> What the exercise asks
Your answer must be one number: the count of lines below that hold the word "moves".

§ §

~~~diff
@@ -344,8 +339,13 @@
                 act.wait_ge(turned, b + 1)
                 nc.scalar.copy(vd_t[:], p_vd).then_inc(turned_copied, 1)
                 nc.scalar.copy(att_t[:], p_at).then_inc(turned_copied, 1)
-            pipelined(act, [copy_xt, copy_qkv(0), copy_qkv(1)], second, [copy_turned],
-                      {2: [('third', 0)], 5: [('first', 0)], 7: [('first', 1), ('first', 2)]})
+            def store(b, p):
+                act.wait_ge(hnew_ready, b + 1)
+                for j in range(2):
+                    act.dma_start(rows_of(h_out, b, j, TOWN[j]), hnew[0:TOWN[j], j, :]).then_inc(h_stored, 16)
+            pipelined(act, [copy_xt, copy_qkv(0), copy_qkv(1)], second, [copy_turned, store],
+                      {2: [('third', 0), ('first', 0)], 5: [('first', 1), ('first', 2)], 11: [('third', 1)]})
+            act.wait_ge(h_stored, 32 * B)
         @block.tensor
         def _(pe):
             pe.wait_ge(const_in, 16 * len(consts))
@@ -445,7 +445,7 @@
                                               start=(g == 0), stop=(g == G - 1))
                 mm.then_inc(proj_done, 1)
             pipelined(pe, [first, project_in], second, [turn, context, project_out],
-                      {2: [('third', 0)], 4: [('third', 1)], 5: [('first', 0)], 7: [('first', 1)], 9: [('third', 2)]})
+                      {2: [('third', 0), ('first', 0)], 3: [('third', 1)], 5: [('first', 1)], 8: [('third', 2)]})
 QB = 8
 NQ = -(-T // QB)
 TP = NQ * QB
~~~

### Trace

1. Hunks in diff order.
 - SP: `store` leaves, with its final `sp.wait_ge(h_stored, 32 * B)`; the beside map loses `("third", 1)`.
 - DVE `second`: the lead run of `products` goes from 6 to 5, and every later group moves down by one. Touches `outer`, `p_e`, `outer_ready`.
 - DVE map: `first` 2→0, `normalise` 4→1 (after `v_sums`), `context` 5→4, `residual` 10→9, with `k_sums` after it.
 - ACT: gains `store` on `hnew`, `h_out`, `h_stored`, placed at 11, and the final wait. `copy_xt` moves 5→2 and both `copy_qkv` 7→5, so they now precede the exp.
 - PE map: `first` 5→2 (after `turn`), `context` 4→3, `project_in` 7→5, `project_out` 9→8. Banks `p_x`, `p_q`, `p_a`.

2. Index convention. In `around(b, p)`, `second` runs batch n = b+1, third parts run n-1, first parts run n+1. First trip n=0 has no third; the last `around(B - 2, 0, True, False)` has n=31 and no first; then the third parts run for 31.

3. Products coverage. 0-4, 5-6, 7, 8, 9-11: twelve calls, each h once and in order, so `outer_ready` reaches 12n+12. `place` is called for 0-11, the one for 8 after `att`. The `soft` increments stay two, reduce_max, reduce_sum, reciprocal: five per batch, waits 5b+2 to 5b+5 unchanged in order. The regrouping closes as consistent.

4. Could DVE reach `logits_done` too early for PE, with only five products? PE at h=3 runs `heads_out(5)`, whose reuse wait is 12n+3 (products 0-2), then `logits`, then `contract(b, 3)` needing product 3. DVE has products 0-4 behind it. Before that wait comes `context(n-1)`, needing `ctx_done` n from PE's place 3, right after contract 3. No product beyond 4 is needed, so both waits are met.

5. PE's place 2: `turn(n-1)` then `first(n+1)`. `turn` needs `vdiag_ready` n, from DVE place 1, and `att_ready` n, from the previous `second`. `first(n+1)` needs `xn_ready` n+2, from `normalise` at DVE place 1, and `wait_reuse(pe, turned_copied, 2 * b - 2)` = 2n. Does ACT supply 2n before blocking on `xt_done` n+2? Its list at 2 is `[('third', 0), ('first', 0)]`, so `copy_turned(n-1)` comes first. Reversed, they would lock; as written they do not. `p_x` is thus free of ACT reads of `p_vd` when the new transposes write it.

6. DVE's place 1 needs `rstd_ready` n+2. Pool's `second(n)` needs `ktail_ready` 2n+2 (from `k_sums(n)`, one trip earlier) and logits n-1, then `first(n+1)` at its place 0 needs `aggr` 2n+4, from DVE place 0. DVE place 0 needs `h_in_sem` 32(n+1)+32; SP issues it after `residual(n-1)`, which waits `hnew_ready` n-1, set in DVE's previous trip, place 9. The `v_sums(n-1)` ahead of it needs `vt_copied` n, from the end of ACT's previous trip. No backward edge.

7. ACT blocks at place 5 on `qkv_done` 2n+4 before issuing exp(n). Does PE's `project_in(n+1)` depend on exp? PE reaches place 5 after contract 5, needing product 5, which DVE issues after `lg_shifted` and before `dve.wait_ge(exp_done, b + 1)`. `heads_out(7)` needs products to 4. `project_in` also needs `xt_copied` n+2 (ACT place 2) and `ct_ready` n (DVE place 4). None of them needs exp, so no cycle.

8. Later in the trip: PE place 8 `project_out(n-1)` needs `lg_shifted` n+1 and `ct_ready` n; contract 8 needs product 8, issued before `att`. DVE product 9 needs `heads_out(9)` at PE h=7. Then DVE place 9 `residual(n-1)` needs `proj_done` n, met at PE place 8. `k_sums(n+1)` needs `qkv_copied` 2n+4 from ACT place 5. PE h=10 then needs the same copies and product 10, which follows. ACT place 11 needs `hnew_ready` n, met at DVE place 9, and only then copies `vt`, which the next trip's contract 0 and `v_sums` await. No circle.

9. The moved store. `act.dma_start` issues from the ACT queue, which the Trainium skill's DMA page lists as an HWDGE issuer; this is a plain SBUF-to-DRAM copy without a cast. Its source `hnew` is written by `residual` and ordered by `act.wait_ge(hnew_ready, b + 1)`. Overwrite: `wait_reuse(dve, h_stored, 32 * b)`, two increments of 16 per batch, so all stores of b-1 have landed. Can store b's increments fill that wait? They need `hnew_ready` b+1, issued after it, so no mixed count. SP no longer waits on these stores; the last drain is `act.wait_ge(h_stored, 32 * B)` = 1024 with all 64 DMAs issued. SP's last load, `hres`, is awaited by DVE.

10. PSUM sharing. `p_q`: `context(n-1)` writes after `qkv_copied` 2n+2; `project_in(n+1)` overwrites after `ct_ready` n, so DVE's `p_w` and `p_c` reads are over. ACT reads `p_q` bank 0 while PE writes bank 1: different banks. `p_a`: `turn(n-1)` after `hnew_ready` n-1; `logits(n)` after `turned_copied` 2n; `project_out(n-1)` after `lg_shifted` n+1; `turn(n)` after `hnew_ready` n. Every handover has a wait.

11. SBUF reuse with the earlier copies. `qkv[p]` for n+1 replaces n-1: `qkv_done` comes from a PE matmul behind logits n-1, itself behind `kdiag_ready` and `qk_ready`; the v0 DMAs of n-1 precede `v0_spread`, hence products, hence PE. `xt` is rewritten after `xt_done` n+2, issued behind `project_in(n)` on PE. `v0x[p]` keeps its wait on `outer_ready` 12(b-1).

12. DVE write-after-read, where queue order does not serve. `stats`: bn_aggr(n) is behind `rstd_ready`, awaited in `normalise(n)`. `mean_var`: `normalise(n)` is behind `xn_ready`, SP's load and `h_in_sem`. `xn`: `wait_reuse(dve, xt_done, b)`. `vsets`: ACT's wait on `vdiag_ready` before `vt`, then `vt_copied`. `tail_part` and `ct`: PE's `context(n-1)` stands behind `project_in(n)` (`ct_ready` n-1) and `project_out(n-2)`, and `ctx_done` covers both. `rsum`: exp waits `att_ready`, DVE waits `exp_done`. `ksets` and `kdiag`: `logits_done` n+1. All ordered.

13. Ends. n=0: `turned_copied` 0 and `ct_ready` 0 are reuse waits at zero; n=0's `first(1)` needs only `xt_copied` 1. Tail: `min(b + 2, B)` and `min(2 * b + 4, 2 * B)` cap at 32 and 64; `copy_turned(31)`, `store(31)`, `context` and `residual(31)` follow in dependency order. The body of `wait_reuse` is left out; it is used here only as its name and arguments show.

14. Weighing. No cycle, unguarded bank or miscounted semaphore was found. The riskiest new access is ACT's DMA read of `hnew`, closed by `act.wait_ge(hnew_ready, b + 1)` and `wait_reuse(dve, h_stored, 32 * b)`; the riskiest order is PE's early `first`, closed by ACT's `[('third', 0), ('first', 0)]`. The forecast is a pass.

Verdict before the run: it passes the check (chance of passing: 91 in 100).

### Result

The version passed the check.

§ §

> Task response
2